The financial communications world is the capital markets world – a world of CEOs, CFOs, bankers, lawyers, brokers and accountants. This world lives with an uncomfortable truth. Despite all the talk, it lags behind society’s expectations on diversity of background, gender, and racial equality. Financial communications practitioners and consultancies tend to do the same.
In this year of focus on ESG (environment, society, governance), many business sectors are fighting for their licence to operate and to speak. So it’s more important than ever that the advisers to our major corporations can bring the perspectives of the outside world into the board room.
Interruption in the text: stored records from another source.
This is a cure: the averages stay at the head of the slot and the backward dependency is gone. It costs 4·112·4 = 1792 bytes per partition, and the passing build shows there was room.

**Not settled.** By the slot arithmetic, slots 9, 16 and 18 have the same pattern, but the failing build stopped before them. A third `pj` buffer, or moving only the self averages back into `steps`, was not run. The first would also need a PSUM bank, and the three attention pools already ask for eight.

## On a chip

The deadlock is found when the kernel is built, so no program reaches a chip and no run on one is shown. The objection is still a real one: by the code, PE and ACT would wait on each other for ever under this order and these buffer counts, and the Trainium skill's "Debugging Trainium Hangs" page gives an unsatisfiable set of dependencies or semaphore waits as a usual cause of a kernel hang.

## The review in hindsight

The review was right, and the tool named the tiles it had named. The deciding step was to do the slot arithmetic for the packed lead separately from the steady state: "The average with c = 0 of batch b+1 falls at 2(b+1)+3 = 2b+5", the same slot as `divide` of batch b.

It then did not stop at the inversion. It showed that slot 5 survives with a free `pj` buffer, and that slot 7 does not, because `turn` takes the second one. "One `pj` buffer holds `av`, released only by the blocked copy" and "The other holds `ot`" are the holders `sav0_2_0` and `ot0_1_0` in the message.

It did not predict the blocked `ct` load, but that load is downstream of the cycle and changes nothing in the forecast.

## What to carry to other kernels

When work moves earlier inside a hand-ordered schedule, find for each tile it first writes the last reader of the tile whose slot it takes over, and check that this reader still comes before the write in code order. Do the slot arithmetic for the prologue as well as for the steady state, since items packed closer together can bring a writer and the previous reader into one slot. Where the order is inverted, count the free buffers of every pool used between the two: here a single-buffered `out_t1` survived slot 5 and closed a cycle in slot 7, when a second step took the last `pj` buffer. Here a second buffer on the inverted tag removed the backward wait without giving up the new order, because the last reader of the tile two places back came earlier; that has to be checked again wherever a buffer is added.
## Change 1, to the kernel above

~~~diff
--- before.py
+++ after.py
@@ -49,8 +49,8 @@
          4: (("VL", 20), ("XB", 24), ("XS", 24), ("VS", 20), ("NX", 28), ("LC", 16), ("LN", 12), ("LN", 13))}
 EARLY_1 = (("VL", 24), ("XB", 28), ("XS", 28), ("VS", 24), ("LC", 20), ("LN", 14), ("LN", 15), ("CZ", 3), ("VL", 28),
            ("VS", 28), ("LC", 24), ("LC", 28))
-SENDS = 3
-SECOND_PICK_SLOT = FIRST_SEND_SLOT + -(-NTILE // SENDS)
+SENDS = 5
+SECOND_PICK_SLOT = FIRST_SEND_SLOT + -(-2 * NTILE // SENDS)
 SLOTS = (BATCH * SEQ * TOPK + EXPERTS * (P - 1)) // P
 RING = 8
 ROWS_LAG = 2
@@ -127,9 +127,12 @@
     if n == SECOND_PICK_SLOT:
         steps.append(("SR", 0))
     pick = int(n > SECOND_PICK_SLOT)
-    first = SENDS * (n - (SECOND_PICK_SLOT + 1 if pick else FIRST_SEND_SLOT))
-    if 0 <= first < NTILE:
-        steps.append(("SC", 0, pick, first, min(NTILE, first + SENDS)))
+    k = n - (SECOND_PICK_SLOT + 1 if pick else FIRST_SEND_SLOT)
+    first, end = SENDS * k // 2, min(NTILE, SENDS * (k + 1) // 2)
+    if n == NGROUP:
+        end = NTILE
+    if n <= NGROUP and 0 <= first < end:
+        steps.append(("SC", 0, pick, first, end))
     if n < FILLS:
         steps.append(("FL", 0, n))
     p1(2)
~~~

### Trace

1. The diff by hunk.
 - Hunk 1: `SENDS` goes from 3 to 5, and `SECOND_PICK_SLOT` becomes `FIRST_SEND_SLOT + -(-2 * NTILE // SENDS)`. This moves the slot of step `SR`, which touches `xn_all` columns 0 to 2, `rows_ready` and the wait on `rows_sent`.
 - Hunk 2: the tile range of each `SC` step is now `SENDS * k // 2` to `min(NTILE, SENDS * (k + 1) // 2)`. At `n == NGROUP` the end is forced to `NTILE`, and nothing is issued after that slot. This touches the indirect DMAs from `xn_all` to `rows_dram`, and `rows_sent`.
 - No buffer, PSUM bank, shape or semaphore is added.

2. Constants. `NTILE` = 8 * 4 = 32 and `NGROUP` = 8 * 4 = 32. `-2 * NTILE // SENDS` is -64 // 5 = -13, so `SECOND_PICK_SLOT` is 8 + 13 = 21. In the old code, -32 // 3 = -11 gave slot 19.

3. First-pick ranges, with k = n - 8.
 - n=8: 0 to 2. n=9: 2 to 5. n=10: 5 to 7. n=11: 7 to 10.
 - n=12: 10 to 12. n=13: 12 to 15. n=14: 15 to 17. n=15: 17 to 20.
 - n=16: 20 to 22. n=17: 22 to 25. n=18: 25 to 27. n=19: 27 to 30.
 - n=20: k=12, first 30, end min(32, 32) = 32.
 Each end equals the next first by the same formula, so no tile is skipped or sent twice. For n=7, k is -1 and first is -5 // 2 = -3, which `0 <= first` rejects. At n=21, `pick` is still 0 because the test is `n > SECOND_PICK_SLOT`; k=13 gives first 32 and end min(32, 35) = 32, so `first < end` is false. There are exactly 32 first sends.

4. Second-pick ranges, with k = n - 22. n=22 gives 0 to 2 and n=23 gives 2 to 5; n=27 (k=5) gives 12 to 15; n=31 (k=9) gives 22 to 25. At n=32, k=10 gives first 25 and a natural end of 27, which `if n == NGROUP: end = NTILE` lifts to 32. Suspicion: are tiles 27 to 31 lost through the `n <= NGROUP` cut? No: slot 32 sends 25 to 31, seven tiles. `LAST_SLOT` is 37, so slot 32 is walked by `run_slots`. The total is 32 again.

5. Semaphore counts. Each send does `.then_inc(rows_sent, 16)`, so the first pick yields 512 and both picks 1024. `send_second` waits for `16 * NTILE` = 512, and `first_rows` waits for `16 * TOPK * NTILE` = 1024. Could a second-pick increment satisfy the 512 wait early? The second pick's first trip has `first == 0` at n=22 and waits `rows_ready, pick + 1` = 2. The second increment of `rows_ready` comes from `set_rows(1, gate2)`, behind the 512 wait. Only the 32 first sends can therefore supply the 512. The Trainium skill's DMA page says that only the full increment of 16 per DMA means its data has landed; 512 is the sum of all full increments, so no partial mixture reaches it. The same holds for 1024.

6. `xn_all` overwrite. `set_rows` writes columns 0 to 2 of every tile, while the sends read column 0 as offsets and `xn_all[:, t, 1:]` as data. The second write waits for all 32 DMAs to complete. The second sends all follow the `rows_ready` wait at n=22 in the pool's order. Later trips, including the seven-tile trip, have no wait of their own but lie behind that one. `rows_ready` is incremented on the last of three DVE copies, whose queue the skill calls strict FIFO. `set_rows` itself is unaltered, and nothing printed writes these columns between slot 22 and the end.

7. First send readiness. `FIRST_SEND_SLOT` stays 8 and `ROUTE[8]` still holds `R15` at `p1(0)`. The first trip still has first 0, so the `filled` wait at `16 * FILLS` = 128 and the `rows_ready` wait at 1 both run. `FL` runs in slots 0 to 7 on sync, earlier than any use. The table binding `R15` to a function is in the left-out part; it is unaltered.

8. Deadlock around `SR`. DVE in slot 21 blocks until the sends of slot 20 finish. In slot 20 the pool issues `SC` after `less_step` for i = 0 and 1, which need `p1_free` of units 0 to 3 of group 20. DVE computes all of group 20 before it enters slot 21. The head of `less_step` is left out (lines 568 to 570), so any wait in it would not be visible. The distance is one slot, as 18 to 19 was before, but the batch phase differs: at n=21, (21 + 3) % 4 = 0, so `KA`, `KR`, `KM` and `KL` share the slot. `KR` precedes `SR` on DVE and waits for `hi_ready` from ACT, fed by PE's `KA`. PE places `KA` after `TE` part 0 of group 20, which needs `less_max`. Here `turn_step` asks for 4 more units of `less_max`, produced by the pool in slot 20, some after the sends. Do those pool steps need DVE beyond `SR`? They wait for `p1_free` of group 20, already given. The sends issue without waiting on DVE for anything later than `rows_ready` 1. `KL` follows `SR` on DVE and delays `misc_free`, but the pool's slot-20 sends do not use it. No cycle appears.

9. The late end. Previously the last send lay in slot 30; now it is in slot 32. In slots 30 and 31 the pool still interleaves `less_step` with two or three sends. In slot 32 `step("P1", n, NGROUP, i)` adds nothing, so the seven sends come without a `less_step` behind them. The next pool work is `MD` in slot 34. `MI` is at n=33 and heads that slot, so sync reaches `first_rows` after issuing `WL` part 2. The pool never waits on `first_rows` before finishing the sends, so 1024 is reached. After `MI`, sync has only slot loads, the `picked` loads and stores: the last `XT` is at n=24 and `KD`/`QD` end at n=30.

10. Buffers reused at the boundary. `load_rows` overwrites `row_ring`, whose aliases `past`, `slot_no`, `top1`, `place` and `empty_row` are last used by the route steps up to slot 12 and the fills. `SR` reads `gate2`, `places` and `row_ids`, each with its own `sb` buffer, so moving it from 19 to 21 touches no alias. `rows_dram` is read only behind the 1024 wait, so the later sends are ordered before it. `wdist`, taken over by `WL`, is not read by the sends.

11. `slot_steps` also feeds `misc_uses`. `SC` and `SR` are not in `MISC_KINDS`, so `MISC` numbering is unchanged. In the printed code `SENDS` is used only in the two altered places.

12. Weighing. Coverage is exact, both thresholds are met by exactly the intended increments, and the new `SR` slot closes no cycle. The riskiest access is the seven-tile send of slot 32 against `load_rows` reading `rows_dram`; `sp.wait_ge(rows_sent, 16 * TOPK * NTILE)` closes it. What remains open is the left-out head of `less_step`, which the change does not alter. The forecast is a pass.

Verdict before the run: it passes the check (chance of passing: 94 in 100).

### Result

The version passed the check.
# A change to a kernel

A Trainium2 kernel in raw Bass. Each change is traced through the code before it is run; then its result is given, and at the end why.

They will only do this if they embrace ESG themselves and get ahead of their clients on diversity, gender equality, combatting climate change, ethics, and contributing to society.
Recently, for the PRCA’s first financial comms conference, I played a game of taking the chief executives' comments from annual results statements and mixing them up – the first paragraph from one with the second paragraph from another, etc. They were all beautifully crafted but, in most cases, it didn’t make any difference, because they’re all largely the same.
Now this approach is fine from a risk mitigation point of view, but it doesn’t engage with entrepreneurs who want to differentiate themselves or young people, or people outside the business world, or politicians.
Risk mitigation is a crucial part of what we do, but it’s not reputation management, which considers equally when it’s time to be bold, creative and expansive – and when to mitigate risk.
The danger for organisations comes when the financial communications programme subsumes corporate comms and the balance between reputation management and risk mitigation is out of kilter. All too often this is the case.
So the final, and most important, revolution needed in the financial communications world is to genuinely transform into reputation management.